§ WORK INSTRUCTIONS
The lines to be copied are those below that contain "forecast".

*** DATA FOR THE TASK ***

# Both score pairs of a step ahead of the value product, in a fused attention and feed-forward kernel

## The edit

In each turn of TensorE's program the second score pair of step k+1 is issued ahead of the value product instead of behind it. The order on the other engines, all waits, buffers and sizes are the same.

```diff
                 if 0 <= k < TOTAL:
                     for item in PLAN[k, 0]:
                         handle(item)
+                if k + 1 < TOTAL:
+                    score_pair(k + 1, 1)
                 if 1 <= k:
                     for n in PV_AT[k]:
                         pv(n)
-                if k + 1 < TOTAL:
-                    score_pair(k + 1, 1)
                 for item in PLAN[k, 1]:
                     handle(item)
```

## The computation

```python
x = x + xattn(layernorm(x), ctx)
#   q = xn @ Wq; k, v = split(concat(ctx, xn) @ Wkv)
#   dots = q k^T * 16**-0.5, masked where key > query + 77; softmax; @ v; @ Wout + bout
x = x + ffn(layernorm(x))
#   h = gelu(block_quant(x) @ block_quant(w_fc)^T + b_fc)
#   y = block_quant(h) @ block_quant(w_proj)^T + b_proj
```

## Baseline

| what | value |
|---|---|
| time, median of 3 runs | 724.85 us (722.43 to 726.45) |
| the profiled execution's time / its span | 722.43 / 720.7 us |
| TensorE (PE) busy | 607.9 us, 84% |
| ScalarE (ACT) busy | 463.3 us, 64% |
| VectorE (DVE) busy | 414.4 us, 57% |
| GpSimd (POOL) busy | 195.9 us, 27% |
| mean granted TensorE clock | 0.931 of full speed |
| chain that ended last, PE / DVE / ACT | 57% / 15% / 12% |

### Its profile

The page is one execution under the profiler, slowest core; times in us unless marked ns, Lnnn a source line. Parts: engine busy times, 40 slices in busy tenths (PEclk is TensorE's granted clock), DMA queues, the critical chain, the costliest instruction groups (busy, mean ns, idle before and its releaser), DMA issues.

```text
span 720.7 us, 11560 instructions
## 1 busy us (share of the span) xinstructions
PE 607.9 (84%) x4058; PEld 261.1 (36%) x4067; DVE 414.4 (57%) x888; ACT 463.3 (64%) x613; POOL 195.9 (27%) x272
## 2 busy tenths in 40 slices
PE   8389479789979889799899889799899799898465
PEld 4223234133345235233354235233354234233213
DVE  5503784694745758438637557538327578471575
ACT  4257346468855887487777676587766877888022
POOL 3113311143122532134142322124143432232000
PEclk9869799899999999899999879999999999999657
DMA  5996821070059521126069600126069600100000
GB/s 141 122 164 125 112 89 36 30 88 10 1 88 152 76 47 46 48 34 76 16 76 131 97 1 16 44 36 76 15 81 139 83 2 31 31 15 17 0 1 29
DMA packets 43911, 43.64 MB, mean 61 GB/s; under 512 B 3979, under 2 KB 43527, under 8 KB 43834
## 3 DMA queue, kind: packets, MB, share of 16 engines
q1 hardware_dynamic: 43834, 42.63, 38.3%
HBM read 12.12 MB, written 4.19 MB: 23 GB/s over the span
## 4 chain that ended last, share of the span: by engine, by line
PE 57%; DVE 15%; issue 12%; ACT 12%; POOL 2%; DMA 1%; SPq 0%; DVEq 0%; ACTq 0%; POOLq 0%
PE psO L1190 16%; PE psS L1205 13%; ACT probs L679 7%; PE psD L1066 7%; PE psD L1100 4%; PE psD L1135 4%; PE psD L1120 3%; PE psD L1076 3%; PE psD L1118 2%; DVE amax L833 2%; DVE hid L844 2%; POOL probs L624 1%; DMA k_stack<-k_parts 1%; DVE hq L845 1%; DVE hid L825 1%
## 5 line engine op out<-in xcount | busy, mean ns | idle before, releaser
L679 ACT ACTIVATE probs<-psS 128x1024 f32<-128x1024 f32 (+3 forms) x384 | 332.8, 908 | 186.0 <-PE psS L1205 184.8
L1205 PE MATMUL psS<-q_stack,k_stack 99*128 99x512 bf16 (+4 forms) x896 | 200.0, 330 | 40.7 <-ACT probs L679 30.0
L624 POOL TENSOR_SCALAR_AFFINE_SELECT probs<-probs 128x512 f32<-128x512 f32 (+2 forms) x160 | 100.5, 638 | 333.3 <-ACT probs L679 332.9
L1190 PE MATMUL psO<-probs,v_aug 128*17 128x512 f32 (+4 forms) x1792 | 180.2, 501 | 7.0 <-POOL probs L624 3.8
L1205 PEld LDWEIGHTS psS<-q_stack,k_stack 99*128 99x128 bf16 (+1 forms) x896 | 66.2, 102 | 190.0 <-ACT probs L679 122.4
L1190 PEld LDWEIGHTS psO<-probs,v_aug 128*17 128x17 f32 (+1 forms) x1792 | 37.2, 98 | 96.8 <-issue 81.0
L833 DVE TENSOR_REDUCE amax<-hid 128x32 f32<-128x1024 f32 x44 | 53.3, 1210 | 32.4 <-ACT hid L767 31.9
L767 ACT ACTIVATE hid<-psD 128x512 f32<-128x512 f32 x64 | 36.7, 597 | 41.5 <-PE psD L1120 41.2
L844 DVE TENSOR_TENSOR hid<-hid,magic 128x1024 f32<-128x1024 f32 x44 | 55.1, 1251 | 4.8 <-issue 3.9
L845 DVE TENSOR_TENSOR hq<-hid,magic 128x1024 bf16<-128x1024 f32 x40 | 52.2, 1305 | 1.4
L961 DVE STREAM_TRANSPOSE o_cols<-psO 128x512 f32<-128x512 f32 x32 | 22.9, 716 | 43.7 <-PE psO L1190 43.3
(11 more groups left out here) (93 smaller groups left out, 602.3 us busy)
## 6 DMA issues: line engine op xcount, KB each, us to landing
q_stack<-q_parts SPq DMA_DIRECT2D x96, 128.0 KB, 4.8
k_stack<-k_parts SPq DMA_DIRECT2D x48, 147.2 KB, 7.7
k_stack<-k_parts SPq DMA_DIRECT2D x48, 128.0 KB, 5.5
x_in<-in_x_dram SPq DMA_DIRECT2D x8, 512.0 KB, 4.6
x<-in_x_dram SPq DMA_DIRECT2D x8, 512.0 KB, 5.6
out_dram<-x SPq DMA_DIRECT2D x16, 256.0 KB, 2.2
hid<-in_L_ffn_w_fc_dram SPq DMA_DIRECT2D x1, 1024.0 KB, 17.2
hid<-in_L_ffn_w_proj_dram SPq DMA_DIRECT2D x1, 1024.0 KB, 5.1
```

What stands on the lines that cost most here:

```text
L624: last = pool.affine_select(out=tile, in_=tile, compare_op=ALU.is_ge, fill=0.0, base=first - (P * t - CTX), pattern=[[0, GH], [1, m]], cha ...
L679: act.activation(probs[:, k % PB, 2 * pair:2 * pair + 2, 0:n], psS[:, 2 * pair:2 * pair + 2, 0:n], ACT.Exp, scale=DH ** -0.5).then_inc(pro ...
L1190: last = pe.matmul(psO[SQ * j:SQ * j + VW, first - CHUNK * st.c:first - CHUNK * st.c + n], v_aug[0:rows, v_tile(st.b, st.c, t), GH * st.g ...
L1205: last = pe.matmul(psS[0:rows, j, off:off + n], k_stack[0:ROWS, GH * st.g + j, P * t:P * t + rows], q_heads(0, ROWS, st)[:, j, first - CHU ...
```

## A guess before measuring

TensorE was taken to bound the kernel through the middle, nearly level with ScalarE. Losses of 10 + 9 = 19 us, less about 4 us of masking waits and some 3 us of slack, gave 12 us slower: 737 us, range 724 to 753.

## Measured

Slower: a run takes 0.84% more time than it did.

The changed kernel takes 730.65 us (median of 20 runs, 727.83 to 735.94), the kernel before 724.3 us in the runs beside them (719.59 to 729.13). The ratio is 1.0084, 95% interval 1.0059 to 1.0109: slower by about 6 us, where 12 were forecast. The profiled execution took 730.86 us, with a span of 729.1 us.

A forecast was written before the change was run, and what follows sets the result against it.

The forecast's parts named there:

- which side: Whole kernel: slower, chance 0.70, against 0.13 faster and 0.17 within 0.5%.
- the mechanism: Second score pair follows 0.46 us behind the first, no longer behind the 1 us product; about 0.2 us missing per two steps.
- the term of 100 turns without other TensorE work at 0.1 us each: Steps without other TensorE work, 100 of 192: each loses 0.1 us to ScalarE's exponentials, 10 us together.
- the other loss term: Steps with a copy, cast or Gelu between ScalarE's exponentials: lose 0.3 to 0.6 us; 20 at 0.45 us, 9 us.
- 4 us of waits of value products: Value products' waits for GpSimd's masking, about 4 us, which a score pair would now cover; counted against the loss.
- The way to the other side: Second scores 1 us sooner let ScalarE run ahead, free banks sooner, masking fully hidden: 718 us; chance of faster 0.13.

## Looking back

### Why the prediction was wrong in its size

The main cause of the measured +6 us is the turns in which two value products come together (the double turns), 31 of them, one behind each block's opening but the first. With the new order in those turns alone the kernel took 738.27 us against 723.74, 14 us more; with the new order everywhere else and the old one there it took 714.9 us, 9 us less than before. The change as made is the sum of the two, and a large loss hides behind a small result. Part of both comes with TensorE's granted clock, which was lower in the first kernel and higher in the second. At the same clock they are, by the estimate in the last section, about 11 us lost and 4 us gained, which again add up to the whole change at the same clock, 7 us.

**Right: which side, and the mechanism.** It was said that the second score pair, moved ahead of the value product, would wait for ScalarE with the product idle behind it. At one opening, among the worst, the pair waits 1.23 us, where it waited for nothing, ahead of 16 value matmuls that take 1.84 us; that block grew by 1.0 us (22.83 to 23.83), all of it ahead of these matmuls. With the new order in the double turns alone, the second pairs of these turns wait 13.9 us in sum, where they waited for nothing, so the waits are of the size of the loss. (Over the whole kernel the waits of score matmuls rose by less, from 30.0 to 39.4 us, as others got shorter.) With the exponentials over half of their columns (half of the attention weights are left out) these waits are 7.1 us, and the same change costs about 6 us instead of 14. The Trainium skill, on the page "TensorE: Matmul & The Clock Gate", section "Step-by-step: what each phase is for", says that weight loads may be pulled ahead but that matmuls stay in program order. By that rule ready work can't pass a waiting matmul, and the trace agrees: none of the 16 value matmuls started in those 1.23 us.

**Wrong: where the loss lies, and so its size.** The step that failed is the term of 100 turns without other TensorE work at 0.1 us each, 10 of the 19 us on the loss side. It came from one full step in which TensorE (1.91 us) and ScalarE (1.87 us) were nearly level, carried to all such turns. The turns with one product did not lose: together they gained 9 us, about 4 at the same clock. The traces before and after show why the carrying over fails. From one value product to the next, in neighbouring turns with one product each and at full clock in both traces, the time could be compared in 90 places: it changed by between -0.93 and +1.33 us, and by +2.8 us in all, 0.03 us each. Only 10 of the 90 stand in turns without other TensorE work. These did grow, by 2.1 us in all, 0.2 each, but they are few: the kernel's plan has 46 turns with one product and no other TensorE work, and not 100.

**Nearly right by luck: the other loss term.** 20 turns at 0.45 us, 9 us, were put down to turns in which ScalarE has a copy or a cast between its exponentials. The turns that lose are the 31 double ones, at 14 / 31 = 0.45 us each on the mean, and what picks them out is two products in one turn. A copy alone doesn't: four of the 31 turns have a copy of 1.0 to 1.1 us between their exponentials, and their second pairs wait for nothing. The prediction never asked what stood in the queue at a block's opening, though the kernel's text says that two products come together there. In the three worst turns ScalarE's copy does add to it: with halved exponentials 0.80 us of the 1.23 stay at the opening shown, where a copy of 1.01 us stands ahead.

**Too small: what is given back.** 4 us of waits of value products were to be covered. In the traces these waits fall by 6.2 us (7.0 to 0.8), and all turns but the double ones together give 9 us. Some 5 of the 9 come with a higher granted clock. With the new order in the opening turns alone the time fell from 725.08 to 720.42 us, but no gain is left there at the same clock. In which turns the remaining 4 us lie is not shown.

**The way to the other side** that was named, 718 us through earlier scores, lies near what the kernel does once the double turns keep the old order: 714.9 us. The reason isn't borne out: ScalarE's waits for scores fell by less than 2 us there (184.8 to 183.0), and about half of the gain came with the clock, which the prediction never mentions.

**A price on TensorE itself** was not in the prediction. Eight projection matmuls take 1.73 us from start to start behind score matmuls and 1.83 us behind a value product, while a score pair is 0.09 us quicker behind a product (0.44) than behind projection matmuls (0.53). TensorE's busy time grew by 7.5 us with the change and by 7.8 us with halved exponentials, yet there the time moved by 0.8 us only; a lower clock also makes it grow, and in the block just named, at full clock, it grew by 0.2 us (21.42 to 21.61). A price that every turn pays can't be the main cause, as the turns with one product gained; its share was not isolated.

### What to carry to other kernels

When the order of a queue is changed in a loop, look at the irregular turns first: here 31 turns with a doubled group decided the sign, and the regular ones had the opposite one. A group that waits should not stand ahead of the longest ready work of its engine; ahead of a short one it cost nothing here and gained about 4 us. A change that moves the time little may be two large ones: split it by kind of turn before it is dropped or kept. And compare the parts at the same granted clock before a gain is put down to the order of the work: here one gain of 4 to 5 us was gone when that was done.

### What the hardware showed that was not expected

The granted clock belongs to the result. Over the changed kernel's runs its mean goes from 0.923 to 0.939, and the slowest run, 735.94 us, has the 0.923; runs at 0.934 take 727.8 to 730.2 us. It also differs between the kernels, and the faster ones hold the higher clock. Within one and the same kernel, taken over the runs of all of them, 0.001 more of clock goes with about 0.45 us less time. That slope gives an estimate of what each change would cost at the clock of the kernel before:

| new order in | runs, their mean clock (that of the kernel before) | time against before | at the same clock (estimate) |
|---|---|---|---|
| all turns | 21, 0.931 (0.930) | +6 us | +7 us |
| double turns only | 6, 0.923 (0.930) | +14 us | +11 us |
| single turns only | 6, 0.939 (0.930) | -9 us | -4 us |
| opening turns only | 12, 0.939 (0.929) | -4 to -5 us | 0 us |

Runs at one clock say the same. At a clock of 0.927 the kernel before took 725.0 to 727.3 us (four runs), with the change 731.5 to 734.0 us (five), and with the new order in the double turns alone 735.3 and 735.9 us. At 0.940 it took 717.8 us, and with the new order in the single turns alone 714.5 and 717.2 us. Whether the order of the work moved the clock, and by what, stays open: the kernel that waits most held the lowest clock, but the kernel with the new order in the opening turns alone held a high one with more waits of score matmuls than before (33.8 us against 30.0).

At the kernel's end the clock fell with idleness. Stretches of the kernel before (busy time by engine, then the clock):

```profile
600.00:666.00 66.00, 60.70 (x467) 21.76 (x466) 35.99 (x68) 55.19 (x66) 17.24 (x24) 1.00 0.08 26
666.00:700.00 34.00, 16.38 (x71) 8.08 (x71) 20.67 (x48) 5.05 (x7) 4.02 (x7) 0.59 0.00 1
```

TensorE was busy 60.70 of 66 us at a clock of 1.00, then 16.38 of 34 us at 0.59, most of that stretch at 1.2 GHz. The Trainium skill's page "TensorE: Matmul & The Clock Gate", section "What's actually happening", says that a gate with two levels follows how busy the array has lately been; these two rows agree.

*** End of DATA FOR THE TASK ***

§ TASK SOLUTION
The changed kernel takes 730.65 us (median of 20 runs, 727.83 to 735.94), the kernel before 724.3 us in the runs beside them (719.59 to 729.13). The ratio is 1.0084, 95% interval 1.0059 to 1.0109: slower by about 6 us, where 12 were forecast. The profiled execution took 730.86 us, with a span of 729.1 us.
A forecast was written before the change was run, and what follows sets the result against it.
The forecast's parts named there:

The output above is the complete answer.